2. Overpopulation. Here too there is no technological panacea and palliatives can only make the situation worse, by increasing the numbers who have to be convinced that they should not raise large families. The underlying social issues are often too complex to be settled by mere availability of birth-control methods. But even here space technology has a contributory rôle to play, by making education in farming methods, hygiene, medicine and birth control available to large numbers through communications satellite television.
It’s customary to reject outright the idea that interplanetary emigration is even a partial answer to population problems on Earth. However in the 1970’s Prof. Gerard O’Neill outlined an answer which in theory at least is feasible: the building of ‘Island Three’ space habitats, huge cylinders made of lunar materials and spun to generate the equivalent of Earth-surface gravity on their inner surfaces, which would become farmland and provide a reasonably close model of Earth-surface conditions. Each Island Three could house several million people, and in theory they could be built sufficiently rapidly to keep pace with Earth’s present population increase.16 O’Neill did not suggest that this is the best answer (what if nobody wants to go?) but he foresaw a less frenzied situation, where in a hundred years’ time the total population of the Earth-Moon system might be 8,000 million, half of them living in space settlements. Earth’s population would be lower than it is now, and stable, with most of the energy and raw materials for their needs coming from off-planet (see 3 & 4 below).

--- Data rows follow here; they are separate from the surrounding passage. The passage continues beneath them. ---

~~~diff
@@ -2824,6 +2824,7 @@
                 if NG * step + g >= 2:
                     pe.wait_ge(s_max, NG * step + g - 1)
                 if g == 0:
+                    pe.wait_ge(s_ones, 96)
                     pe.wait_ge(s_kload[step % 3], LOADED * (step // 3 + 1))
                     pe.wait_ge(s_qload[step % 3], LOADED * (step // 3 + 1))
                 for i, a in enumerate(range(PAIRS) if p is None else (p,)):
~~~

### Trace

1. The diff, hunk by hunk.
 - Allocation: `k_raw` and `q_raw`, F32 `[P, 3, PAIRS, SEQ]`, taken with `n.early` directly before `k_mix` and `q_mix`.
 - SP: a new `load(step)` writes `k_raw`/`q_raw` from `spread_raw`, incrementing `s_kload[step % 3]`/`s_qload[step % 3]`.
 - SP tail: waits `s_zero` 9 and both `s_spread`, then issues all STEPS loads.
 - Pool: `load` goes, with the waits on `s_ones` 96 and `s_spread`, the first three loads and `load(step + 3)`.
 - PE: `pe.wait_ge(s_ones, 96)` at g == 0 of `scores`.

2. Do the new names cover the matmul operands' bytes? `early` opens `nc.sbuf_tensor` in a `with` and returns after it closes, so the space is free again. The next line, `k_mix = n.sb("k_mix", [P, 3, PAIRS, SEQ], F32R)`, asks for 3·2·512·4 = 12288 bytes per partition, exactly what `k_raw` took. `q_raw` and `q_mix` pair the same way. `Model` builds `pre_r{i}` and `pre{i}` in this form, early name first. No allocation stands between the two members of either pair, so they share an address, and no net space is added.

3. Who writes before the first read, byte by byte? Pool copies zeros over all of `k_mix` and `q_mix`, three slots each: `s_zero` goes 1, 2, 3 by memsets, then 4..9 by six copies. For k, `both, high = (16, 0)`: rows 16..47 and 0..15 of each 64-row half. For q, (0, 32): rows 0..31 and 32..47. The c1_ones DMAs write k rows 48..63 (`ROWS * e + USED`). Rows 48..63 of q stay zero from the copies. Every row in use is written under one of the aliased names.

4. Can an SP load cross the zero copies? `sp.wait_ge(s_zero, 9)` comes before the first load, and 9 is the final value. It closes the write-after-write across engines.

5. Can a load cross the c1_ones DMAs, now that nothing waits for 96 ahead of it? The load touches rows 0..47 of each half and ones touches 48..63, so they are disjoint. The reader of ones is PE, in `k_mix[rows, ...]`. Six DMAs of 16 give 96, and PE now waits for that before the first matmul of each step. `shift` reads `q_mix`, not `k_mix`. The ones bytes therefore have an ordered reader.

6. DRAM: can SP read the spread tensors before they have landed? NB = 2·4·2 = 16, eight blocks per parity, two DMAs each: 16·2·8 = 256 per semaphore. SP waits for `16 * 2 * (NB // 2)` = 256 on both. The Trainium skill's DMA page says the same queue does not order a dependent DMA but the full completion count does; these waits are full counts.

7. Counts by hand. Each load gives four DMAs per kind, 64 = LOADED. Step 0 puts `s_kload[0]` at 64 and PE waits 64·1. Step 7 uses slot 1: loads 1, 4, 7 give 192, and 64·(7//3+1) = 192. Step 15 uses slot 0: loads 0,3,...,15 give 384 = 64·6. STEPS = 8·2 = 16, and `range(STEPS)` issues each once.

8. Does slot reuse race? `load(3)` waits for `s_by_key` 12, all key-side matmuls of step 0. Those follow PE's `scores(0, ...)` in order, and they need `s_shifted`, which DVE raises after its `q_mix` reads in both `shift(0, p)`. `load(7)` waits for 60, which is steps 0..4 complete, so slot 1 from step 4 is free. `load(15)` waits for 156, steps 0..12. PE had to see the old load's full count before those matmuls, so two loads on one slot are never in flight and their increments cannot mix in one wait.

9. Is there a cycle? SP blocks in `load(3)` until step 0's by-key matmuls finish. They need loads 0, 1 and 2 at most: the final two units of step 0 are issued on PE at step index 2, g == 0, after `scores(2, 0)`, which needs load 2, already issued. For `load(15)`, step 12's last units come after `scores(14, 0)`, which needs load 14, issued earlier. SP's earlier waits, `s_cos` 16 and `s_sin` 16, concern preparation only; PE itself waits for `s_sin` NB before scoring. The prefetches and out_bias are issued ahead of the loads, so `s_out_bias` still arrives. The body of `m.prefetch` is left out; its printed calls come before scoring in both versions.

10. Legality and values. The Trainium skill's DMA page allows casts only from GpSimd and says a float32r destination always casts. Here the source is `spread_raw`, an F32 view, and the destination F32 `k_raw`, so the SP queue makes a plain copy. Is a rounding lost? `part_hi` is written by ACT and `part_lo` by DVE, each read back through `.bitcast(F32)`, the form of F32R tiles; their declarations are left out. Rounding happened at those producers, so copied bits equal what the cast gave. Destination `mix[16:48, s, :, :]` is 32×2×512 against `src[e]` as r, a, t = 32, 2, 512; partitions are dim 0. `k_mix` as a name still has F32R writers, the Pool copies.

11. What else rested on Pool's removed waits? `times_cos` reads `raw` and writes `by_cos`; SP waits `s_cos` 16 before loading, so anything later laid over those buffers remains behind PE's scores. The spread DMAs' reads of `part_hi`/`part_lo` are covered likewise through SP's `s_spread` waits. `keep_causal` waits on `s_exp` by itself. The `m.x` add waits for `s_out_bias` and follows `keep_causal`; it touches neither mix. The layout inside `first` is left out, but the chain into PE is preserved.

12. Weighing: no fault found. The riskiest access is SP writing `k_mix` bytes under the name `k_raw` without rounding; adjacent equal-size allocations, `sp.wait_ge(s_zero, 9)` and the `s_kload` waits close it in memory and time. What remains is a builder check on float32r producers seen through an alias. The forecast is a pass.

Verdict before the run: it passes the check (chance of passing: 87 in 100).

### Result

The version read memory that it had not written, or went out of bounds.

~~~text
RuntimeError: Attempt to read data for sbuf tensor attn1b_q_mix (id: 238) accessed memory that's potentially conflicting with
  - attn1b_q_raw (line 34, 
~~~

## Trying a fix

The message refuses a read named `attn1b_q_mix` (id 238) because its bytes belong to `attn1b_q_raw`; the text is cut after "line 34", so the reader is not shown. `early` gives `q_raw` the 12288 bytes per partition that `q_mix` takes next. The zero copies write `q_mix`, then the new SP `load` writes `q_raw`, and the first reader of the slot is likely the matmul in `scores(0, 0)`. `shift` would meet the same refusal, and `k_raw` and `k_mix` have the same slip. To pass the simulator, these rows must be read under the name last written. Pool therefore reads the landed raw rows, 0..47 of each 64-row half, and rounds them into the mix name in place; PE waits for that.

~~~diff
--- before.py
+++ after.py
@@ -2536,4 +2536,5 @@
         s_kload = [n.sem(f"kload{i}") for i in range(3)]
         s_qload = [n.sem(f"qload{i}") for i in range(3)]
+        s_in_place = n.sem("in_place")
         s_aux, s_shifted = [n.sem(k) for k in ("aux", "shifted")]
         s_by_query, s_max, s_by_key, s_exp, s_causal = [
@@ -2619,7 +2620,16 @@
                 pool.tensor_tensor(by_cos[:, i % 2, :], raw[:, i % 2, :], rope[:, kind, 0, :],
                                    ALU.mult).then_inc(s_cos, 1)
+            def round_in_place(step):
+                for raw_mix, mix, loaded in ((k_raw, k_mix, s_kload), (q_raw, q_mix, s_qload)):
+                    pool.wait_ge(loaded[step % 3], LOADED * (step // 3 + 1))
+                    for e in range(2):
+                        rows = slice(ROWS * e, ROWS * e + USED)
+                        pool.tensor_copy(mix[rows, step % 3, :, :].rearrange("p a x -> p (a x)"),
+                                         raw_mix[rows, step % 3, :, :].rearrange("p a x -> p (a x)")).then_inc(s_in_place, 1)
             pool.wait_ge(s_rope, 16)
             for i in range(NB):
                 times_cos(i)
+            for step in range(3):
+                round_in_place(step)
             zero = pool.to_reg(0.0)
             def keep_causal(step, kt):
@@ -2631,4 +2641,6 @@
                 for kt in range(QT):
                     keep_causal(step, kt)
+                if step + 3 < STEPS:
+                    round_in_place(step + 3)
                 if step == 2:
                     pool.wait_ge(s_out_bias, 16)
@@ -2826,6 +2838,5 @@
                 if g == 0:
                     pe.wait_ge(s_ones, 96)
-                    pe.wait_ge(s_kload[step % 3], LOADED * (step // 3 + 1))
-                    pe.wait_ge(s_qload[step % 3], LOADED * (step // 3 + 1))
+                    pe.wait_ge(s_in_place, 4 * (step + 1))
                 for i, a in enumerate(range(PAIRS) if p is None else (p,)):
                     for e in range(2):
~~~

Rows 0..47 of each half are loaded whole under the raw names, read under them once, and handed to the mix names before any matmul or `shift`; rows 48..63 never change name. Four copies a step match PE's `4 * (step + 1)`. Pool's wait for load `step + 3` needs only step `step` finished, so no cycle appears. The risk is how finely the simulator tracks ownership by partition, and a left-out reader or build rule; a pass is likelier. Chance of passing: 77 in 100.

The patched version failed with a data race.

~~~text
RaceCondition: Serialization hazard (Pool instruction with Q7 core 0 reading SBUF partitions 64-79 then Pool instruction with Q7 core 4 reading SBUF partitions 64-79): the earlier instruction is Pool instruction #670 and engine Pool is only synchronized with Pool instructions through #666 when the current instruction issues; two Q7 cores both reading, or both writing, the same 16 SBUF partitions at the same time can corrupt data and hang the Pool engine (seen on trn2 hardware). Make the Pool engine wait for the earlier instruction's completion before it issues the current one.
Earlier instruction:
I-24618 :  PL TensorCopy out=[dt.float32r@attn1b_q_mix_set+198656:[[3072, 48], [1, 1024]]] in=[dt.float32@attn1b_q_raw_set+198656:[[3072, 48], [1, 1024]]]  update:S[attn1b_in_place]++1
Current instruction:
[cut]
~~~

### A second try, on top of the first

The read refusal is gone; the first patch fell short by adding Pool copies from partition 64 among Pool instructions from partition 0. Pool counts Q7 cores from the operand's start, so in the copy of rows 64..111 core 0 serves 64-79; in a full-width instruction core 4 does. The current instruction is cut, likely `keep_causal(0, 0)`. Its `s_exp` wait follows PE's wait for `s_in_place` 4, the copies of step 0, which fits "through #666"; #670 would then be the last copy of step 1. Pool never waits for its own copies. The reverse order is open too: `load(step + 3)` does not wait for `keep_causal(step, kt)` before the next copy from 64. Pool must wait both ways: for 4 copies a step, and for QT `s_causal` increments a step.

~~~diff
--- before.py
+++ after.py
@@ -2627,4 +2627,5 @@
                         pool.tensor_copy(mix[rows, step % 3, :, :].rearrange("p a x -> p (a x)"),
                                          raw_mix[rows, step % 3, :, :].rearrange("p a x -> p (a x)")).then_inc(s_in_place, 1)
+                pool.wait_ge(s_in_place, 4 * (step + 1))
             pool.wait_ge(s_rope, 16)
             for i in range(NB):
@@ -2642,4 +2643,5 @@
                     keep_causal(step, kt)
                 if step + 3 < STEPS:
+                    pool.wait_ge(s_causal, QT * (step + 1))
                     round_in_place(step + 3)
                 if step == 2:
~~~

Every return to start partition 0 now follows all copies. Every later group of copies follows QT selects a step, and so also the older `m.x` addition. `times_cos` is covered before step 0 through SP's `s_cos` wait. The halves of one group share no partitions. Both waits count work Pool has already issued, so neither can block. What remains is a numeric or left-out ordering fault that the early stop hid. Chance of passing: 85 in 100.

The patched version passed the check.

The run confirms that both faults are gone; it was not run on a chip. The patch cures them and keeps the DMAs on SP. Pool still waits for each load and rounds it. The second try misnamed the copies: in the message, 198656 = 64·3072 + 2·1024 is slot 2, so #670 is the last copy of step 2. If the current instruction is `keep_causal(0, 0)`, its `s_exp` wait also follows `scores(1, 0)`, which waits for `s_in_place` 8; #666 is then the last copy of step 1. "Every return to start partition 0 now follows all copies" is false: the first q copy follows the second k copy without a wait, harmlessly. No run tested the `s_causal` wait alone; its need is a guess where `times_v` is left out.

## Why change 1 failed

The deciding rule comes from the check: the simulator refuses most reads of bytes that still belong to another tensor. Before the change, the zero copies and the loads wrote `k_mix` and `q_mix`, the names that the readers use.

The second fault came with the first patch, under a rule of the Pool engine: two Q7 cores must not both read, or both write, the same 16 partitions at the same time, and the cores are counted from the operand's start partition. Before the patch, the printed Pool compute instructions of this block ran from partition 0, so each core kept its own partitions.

The difficulty is to see ‘how we get there from here’: the combined effort of all the spacefaring nations falls far short of the programme O’Neill envisages. However the gap can be bridged. One example is my own ‘Project Starseed’ concept, which would use nuclear waste disposal in space as its baseline. The fuel tanks of the boosters which deliver the waste to orbit would be used to build the ‘Starseeds’, which are mobile orbiting factories, and they in turn would build solar power satellites from lunar materials. Enough powersats could be built in ten years to meet the Earth’s energy needs in the 21st century. Revenues from the powersats would pay for the waste disposal programme, which would wind down after the first ten years and virtually cease over the next 10-20 as the ground-based power plants went out of service. As a by-product, however, during the ten years it would take to build enough Starseeds to build enough powersats to run the world, enough hull material could be produced to build 50 of the smaller ‘Island One’ space habitats, and enough ‘volatiles’ gathered to make six of them habitable.17 (For more details of the Starseed proposal, see Asgard, Christmas 1991.) In “Man and the Planets, the Resources of the Solar System”,5 we went on to argue in ASTRA that Island One habitats were the optimum size because they too could be mobile, and could spread through the Solar System to claim its resources of mankind – eventually, when they reached the cometary halo, becoming sufficiently scattered to defeat even the most improbable aspect of heading 8.
Life in space settlements will be more immediately purposeful, and the need for restraint and mutual cooperation will be more apparent, than in day-to-day life on Earth. Sagan has suggested that such settlements may provide new social models which will help to resolve tensions on Earth. At the other end of the social spectrum, Dyson has argued that ‘city-states’ in the outer Solar System will be needed as outlets for independent, innovative spirits, to escape the pressures towards conformity in a high-technology civilisation.18 The popularity of O’Neill’s ideas showed that there is a real need for such outlets, and Andy Nimmo suggested in “Man and the Planets” that in a world subject to overall population control, not having space habitats, or having them, would be the difference between living in a box and living in a box with the lid off.
3 & 4. Exhaustion of resources and pollution. Although they pose distinct threats to mankind these two headings can be taken together here because the same space technologies are relevant to solving both. These technologies are Earth Resources monitoring from orbit, and manufacturing in space (including energy generation). In both cases considerable work has already been done, but has tended towards small-scale, even exotic applications rather than global answers to problems.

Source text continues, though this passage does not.